He's the one who writes Vald Taltos.  He wrote a serries that takes place well before that "the Phoenix Guards" which as far as I know is based on the "Three Musketeers" the writting is wordy and over wrought, but thats the point.  

Durast?  Have you read them?  I figure you will either love them or hate them.

kosmos1214

Quote from: Spike;995881Ugh. Well...  I guess I can't do worse than to just give you a line from the book.


Now, in isolation that might not be too bad. A touch formal and wordy, but it could just be circumstances... but the whole damn book is written like that. Pilot Cantra? That's the other main character (Jela being the first, I guess)...  that's right, the two main characters... who eventually admit they are (OF COURSE!!!) in love with each other, tend to refer to one another by formal titles.  Most, if not all, of the time.

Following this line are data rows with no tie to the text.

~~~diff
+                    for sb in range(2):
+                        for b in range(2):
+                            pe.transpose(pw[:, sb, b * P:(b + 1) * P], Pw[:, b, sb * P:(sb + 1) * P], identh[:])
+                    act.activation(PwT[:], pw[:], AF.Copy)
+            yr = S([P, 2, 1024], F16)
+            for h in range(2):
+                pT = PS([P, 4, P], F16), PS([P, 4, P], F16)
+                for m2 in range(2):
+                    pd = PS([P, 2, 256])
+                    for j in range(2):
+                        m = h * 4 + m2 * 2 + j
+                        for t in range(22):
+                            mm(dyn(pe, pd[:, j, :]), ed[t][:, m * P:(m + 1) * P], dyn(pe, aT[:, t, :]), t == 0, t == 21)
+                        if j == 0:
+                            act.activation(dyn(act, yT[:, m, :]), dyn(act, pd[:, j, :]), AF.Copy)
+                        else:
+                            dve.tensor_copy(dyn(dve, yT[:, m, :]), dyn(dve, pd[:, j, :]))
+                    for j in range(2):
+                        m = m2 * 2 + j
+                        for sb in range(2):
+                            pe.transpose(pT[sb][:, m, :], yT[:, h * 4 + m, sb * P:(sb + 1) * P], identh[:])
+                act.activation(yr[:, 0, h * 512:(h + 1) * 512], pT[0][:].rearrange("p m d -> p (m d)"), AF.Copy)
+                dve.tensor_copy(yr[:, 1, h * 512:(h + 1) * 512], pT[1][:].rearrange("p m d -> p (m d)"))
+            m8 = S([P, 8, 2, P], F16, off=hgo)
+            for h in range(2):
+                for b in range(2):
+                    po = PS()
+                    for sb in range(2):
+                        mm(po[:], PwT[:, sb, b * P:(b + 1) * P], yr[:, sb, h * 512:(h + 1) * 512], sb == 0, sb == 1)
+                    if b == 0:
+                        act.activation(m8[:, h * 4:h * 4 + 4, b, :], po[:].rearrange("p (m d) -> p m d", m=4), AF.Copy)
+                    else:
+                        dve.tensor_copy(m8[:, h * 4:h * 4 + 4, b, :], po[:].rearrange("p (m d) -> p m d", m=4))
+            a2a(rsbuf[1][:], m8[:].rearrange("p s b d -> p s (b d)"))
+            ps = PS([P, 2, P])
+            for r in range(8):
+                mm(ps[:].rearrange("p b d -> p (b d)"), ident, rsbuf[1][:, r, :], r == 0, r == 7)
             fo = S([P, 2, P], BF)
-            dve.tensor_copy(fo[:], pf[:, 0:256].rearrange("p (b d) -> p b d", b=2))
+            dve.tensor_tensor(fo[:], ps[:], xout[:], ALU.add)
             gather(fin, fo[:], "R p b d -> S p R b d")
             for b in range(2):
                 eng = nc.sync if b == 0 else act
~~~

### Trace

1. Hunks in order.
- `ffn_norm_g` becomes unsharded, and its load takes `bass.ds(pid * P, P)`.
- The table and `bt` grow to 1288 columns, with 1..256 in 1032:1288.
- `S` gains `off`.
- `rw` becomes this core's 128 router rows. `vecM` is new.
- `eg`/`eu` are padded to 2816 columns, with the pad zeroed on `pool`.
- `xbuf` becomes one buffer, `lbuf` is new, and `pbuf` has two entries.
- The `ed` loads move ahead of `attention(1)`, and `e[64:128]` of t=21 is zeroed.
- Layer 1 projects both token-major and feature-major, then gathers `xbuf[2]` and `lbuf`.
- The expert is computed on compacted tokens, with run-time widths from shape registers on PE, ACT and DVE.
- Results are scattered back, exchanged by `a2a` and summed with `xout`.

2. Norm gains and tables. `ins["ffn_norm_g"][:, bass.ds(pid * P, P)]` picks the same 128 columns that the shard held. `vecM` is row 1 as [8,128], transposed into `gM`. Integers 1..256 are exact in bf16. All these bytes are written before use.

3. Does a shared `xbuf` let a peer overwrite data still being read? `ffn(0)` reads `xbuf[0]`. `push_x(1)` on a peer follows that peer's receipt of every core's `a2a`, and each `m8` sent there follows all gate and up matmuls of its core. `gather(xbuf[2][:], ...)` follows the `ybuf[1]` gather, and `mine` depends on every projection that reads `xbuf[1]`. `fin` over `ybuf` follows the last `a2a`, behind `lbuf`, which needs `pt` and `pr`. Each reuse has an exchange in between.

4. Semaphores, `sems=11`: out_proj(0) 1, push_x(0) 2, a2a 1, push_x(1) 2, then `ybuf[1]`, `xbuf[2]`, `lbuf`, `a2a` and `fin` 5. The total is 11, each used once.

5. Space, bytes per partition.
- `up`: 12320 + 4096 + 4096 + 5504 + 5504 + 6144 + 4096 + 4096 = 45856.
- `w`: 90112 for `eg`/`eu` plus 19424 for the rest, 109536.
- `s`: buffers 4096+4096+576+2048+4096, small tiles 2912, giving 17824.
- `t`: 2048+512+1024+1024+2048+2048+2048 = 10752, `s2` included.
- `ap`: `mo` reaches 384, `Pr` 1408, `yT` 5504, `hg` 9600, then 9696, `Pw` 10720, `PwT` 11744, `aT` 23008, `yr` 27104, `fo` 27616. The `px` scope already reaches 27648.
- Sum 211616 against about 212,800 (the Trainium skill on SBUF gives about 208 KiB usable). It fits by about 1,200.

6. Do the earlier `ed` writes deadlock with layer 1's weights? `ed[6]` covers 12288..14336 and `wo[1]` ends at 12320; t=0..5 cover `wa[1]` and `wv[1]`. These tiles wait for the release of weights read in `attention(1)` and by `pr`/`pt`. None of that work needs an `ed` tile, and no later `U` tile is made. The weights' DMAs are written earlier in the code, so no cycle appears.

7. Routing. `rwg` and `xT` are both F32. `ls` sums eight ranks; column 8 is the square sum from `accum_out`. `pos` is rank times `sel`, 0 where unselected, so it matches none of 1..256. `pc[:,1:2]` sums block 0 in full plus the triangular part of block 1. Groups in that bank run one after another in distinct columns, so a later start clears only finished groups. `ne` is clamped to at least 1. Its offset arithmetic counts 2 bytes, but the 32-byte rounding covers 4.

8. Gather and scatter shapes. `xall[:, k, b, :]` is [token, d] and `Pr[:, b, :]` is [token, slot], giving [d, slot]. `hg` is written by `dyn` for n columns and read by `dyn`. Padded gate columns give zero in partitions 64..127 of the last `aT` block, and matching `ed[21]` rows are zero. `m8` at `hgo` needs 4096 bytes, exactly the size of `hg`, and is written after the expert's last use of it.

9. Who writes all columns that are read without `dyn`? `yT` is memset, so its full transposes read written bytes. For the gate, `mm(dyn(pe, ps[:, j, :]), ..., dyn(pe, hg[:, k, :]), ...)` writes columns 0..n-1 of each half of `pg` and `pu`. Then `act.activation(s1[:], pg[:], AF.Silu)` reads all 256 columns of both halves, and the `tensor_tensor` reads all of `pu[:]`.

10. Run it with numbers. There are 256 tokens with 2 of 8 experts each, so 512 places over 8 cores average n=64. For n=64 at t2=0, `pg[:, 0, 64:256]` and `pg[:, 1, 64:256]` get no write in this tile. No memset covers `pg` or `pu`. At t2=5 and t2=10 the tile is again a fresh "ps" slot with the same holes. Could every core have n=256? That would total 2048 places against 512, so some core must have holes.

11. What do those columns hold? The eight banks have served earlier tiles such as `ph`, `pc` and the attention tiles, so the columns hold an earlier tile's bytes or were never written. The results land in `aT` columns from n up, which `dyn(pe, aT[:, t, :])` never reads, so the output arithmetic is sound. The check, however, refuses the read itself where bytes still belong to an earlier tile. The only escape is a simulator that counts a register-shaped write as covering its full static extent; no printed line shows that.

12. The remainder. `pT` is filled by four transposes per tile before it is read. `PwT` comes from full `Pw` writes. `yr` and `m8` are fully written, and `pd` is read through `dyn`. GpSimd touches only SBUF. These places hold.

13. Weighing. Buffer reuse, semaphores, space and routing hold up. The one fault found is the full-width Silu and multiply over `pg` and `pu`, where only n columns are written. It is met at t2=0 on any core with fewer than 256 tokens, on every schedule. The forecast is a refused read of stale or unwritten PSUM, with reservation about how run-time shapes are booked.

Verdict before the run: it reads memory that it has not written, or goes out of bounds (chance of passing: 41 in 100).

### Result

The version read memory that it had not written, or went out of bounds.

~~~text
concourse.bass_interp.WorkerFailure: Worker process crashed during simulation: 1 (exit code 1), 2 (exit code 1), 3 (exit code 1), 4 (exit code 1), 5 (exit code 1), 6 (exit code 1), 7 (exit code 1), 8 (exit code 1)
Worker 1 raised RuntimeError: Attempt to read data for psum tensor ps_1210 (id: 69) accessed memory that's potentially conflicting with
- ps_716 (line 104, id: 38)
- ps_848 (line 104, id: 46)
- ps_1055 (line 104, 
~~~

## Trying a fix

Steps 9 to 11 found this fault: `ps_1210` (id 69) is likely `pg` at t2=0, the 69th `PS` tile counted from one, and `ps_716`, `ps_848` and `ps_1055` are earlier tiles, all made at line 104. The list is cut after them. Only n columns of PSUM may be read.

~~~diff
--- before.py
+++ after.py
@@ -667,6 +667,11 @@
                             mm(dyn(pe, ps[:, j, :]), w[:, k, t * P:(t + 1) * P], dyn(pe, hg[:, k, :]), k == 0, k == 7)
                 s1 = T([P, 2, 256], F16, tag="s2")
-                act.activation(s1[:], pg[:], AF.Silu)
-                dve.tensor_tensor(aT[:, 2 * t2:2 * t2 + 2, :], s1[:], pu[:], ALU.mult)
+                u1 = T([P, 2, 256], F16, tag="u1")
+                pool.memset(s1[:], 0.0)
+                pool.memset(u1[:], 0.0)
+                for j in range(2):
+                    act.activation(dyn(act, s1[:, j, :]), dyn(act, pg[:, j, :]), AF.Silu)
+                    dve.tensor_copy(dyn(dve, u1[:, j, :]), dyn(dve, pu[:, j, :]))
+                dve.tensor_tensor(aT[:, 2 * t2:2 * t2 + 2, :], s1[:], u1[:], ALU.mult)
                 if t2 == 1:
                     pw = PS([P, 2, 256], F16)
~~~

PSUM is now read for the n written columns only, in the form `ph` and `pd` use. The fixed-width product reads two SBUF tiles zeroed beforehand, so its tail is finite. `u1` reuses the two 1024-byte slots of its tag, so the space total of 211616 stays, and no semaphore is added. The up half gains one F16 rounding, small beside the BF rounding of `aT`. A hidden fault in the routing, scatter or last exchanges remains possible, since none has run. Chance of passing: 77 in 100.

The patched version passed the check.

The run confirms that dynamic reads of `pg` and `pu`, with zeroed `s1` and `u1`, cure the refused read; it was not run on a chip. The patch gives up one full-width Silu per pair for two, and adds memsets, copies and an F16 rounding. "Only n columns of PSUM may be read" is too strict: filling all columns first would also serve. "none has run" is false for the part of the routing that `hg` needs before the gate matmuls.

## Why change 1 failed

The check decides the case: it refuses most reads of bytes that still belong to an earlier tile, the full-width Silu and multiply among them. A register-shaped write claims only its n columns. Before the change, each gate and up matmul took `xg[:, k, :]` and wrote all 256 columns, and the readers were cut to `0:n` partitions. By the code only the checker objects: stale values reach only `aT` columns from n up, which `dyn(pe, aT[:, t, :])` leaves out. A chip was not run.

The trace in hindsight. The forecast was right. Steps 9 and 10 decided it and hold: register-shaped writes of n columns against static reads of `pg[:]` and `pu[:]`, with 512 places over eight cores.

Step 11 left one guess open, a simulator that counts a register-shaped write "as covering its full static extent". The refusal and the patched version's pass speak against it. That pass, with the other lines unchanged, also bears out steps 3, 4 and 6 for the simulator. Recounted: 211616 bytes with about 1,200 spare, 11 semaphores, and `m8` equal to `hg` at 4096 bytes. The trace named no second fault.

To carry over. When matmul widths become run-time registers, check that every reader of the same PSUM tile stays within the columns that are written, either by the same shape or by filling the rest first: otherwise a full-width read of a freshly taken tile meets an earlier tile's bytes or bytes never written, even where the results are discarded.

It doesn't really get the Joss Whedon style in-talk I mentioned, but there is a limit to how much re-reading I'm gonna do.
Ah I can see the point It's A little to much for the whole book not because of the idea but at some point you are going to drop the long winded speak and say the equivalent of "Shoot the mofo thats shooting at us".
But I do agree the titles thing is going to be A bit much while depending on social standards it may be normal in public but in privet at some point that's going to drop off.And the rereading is A fair point as well I doubt I'd have to do to much rereading of lines but I know it would be slow reading.

Spike

Quote from: Headless;995939Steven Brust.

He's the one who writes Vald Taltos.  He wrote a serries that takes place well before that "the Phoenix Guards" which as far as I know is based on the "Three Musketeers" the writting is wordy and over wrought, but thats the point.  

Durast?  Have you read them?  I figure you will either love them or hate them.

I've pretty much read everything Brust ever wrote, at least up until fairly recently.  Brust has a better ear for flow, and he is mimicking a very good author himself with the phoenix guard series (though... when he started getting into Sethra Lavode and the like the series started losing some of its charm. Still fun, however.)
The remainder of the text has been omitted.